In the state's largest counties, the number of confirmed cases of the novel coronavirus is rising drastically each day. Gov. Greg Abbott has shut down all but a few categories of businesses and ordered people to stay home. The state's elected officials and public health leaders warn those measures may not be enough to keep hospitals from being overrun.
But even as the number of confirmed cases in Texas marches steadily upward, Texas' numbers paint a somewhat less bleak picture than those in California, the most populous state in the nation. So are those numbers reason for hope, or even cautious optimism, in Texas?
Maybe, said Cherise Rohr-Allegrini, a San Antonio-based epidemiologist. But there are a lot of caveats.
California reported its first case of COVID-19 well before the virus arrived in Texas. On Jan. 26, the California Department of Public Health reported its first case of coronavirus, an Orange County man in his 50s. A month later, the state saw its first case of community transmission.
On March 4, more than a month after California reported its first case, Fort Bend County Health and Human Services reported a county resident, a man in his 70s, had tested positive for COVID-19 after traveling abroad. The man was Texas' first confirmed case of the virus, not including a group of Americans who were evacuated from China's Hubei province and the Diamond Princess cruise ship who were placed in quarantine at Lackland Air Force Base in San Antonio.
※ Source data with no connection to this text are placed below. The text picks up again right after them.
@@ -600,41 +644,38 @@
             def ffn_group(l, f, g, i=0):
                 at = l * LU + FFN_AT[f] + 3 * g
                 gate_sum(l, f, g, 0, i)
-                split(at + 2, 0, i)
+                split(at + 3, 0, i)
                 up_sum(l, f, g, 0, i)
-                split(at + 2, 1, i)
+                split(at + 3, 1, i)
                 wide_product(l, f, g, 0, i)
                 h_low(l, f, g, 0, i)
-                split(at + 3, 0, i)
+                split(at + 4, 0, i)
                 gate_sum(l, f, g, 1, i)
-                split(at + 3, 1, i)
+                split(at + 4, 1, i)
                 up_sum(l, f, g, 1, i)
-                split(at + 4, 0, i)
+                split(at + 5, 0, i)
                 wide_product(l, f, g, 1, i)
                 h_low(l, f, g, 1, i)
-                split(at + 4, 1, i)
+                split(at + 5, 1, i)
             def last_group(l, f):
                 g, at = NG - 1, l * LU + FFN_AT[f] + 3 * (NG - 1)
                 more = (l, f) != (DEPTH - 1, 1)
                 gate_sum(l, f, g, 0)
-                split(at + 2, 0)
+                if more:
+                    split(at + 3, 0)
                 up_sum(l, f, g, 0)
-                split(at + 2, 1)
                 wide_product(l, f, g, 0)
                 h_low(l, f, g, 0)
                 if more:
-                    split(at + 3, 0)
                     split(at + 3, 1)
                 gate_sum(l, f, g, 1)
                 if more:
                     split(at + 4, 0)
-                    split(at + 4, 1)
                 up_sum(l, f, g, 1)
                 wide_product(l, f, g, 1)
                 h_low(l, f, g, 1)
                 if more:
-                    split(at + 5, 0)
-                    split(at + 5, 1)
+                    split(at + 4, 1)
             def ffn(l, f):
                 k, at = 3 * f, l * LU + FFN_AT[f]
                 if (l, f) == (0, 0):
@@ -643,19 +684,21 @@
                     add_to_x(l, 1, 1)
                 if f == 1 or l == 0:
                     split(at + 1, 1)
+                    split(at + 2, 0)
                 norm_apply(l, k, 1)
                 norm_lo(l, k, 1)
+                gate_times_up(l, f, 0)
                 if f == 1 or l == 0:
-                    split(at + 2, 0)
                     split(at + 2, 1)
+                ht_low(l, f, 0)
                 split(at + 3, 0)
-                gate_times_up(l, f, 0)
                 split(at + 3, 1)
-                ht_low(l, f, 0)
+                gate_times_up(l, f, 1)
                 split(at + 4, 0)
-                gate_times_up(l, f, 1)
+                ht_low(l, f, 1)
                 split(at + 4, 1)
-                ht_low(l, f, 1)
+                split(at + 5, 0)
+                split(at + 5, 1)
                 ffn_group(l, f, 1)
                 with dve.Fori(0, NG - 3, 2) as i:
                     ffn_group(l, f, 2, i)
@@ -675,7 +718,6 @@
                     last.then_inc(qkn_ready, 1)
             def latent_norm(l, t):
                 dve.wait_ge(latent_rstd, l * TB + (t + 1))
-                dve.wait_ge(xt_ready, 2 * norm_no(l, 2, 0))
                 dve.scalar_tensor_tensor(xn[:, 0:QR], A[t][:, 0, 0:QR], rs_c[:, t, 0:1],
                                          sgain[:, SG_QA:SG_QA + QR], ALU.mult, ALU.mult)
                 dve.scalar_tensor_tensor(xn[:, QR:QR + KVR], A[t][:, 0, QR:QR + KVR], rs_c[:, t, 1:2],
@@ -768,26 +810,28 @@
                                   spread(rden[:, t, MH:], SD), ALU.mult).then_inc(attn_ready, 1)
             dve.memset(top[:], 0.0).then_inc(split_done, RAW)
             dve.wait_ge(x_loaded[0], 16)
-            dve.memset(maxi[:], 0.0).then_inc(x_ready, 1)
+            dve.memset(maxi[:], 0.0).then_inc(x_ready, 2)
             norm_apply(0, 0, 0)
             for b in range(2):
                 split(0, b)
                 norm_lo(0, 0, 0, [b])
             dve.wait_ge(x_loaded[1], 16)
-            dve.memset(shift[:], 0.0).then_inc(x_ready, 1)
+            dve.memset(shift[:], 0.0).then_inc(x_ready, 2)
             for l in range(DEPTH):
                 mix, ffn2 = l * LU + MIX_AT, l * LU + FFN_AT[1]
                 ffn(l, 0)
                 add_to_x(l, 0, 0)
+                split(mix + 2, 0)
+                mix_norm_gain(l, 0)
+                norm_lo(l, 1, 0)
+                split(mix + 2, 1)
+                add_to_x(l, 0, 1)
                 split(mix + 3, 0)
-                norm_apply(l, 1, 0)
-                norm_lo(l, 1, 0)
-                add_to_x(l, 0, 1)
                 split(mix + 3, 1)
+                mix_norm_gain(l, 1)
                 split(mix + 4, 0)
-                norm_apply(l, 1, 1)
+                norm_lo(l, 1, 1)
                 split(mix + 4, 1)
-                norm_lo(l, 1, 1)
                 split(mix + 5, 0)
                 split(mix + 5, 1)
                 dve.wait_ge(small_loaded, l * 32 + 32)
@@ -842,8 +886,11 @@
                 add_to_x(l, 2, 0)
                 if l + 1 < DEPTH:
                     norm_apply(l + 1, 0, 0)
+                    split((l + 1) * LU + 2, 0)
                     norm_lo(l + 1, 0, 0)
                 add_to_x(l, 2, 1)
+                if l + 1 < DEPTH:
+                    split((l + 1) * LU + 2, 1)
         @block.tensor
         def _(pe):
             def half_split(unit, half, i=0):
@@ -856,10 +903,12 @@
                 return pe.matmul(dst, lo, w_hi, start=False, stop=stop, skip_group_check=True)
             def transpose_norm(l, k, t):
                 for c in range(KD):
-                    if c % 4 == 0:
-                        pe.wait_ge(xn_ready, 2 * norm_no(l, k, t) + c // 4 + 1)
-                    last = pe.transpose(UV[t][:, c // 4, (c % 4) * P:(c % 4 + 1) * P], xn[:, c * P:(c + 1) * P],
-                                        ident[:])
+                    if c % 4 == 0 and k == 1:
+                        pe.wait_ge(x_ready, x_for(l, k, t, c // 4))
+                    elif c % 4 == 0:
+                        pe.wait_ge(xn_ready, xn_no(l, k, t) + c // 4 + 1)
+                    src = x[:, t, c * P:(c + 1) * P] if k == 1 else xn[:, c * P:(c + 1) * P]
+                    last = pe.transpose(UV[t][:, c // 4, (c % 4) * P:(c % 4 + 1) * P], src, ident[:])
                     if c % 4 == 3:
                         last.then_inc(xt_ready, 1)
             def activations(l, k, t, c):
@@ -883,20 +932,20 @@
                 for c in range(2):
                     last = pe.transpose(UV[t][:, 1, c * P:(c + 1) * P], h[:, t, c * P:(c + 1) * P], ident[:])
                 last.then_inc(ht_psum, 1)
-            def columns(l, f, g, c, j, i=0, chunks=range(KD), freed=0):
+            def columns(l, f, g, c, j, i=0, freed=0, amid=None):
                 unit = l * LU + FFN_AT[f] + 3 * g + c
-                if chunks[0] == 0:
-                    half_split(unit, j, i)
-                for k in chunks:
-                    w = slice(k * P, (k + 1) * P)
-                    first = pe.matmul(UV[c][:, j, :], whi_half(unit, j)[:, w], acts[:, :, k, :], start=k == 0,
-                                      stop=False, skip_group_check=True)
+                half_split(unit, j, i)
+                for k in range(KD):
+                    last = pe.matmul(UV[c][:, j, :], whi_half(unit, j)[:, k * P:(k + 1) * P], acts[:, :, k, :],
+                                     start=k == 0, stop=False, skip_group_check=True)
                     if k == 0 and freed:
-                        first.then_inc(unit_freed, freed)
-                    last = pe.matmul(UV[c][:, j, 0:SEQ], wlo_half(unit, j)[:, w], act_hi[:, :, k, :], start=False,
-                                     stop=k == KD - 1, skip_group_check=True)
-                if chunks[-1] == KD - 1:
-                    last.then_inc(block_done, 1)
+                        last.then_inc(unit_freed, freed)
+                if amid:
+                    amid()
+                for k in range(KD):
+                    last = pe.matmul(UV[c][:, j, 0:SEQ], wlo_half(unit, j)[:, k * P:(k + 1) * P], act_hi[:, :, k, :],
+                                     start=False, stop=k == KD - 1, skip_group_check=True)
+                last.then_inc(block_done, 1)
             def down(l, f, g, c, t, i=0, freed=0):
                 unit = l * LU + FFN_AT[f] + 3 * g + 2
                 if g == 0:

Within days, public health officials in Montgomery County, which includes Houston's northern suburbs, reported the state's first case of community transmission of the virus. The patient, a Montgomery County man in his 40s, hadn't traveled outside Texas recently, public health officials said. The man had attended a cook-off at the Houston Livestock Show and Rodeo in late February. Days after the man's diagnosis was announced, public health officials reported three more cases of coronavirus related to the rodeo.
On Thursday, Dallas County public health officials reported 100 new cases of COVID-19, the disease caused by the coronavirus.
Texas' per-capita infection rate remains well below California's. On Wednesday, the California Department of Public Health reported 8,155 confirmed cases of COVID-19 there, or about 20.64 cases per 100,000 California residents. On the same day, Texas Health and Human Services reported 3,997 confirmed cases in the state, or about 13.78 cases per 100,000 residents.
"We're not at worst-case scenario yet. We will be if we don't do anything." — Cherise Rohr-Allegrini, epidemiologist
Part of the problem with comparing numbers from one state to the next is that neither state is testing as many people as it should, Rohr-Allegrini said. Most places in the country are only testing for COVID-19 in places where they're most likely to find it, she said — people with known travel histories or those who have come in contact with someone who's known to have an infection.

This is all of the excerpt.